◆ Action item ◆
Your job is to copy the lines from the material that include "PEld".

◆ Recorded data ◆
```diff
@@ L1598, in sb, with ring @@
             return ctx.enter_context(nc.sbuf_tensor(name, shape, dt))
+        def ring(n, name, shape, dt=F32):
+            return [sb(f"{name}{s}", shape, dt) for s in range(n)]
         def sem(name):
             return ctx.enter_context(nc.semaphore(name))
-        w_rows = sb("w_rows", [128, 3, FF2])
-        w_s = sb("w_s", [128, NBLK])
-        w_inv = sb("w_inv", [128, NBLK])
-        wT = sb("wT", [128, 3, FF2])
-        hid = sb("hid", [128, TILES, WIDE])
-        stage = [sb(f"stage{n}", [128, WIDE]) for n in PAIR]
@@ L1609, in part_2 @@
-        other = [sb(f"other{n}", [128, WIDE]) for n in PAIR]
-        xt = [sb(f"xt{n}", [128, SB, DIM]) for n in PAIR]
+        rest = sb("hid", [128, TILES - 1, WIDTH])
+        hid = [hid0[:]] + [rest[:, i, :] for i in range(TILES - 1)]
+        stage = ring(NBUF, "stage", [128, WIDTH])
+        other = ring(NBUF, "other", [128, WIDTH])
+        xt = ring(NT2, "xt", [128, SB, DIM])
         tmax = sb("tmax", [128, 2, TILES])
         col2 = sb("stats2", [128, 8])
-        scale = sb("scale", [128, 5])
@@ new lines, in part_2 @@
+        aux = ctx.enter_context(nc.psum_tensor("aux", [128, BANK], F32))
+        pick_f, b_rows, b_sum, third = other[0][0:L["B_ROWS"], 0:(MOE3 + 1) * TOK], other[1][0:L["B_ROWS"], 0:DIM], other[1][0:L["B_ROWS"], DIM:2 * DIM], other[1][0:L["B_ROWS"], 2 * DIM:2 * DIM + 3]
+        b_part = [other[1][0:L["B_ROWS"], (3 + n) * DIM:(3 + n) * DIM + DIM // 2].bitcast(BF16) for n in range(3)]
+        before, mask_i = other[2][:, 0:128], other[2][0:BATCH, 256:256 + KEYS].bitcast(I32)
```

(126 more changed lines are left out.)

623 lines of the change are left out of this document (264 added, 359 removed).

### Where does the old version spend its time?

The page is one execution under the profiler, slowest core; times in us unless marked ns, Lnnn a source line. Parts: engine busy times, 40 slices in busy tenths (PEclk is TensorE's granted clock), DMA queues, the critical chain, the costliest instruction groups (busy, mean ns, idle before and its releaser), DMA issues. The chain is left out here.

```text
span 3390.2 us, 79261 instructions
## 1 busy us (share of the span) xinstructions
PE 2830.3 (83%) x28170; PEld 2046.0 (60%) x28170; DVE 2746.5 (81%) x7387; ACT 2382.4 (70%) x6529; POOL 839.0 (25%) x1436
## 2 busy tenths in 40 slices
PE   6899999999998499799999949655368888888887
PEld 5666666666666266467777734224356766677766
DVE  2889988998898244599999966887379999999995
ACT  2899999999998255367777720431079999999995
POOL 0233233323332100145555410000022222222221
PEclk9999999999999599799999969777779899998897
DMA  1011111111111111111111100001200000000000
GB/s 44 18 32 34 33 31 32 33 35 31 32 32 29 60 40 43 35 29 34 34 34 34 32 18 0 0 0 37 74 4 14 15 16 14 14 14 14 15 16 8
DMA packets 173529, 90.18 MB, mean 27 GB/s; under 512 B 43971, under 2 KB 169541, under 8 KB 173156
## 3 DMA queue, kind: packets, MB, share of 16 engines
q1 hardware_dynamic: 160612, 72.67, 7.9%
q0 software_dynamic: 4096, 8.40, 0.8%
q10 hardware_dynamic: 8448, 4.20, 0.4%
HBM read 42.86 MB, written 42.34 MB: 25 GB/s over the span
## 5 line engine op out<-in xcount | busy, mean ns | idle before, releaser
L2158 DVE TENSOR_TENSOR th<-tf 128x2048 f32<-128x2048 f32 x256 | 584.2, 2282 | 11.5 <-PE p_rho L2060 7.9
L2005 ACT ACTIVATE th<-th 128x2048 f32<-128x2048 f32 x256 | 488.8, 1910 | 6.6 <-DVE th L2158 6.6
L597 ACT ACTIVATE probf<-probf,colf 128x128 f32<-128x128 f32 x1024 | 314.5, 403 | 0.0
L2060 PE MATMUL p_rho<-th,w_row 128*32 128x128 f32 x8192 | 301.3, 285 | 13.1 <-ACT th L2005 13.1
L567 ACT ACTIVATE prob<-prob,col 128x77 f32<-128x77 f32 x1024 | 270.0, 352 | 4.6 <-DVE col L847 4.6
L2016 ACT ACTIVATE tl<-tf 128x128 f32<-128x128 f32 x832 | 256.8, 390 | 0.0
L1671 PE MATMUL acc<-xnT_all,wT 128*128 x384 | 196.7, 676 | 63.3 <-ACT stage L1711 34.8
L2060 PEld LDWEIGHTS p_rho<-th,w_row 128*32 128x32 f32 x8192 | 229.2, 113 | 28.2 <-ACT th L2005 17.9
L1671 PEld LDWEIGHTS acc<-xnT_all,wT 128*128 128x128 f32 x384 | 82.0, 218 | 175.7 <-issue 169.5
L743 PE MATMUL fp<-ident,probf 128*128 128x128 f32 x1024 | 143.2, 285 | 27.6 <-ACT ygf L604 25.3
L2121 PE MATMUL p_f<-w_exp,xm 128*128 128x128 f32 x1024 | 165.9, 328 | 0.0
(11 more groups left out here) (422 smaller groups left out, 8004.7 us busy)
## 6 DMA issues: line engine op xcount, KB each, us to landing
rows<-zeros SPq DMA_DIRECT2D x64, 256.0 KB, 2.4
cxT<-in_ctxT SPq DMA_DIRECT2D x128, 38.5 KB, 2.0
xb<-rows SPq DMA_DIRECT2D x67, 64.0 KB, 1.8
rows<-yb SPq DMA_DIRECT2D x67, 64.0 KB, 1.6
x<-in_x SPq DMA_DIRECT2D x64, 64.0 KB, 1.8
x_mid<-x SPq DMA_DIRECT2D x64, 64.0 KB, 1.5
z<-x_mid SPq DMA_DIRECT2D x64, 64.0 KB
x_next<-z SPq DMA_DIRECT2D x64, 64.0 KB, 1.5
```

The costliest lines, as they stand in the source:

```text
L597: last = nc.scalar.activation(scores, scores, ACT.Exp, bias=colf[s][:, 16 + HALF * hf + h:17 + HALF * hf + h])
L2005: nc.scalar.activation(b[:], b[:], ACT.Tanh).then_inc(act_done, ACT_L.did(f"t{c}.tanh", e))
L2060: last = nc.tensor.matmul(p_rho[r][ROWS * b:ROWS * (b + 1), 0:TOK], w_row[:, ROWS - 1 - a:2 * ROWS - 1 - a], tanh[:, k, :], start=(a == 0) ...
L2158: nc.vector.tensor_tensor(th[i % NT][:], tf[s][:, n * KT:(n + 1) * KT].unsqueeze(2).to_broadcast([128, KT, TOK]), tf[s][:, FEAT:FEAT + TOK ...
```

---

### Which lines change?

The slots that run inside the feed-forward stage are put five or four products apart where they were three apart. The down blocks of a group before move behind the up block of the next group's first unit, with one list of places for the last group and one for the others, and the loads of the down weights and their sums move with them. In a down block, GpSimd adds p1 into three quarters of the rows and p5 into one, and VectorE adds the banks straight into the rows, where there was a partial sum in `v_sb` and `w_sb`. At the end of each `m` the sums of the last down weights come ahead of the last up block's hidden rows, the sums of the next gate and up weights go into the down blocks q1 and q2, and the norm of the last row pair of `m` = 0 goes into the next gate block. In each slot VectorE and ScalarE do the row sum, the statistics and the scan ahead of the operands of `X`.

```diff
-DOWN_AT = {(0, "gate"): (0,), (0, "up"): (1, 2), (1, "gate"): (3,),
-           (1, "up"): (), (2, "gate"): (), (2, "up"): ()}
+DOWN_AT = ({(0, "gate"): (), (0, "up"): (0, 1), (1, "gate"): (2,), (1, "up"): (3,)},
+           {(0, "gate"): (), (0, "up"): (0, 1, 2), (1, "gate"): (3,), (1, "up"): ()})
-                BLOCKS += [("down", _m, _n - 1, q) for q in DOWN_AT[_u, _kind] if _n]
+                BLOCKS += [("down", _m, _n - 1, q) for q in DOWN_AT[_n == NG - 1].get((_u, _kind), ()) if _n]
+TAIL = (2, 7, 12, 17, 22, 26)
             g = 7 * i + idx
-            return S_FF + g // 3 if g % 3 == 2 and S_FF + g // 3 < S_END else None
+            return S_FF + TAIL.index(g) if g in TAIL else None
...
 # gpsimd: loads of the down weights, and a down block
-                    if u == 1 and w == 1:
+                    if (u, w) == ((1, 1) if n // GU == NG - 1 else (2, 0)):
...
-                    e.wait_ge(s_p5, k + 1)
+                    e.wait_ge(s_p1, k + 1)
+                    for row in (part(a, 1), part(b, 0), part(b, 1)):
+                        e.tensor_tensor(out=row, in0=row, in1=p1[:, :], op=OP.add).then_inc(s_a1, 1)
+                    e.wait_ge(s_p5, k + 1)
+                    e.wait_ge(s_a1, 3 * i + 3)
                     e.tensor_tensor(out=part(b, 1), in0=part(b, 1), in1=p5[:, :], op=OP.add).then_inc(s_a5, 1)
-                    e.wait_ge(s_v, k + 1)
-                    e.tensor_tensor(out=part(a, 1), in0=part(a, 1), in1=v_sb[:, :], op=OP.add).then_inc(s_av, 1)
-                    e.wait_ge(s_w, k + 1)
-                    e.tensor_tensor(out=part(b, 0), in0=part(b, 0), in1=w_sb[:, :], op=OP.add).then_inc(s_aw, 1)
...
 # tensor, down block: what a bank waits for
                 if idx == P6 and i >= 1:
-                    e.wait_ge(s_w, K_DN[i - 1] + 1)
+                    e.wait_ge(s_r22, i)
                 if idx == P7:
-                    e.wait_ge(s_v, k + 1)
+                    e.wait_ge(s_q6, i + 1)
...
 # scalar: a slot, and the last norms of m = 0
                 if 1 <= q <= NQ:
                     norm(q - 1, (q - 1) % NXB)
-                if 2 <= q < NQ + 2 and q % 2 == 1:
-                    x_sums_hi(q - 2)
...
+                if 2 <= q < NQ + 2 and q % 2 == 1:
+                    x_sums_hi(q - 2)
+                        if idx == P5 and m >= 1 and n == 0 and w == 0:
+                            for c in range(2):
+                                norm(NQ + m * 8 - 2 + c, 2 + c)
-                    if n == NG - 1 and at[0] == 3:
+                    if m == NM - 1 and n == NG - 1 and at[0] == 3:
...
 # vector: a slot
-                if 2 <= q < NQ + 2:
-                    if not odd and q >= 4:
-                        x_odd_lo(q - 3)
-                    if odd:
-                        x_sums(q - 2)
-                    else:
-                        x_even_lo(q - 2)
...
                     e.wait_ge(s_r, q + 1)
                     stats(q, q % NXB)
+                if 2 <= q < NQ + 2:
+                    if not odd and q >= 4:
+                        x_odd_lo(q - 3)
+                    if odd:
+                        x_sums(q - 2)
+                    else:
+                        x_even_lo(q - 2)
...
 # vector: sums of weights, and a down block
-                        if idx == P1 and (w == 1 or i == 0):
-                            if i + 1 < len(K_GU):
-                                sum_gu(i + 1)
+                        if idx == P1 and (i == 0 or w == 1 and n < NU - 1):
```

◆ Solution to this exercise ◆
PE 2830.3 (83%) x28170; PEld 2046.0 (60%) x28170; DVE 2746.5 (81%) x7387; ACT 2382.4 (70%) x6529; POOL 839.0 (25%) x1436
PEld 5666666666666266467777734224356766677766
L2060 PEld LDWEIGHTS p_rho<-th,w_row 128*32 128x32 f32 x8192 | 229.2, 113 | 28.2 <-ACT th L2005 17.9
L1671 PEld LDWEIGHTS acc<-xnT_all,wT 128*128 128x128 f32 x384 | 82.0, 218 | 175.7 <-issue 169.5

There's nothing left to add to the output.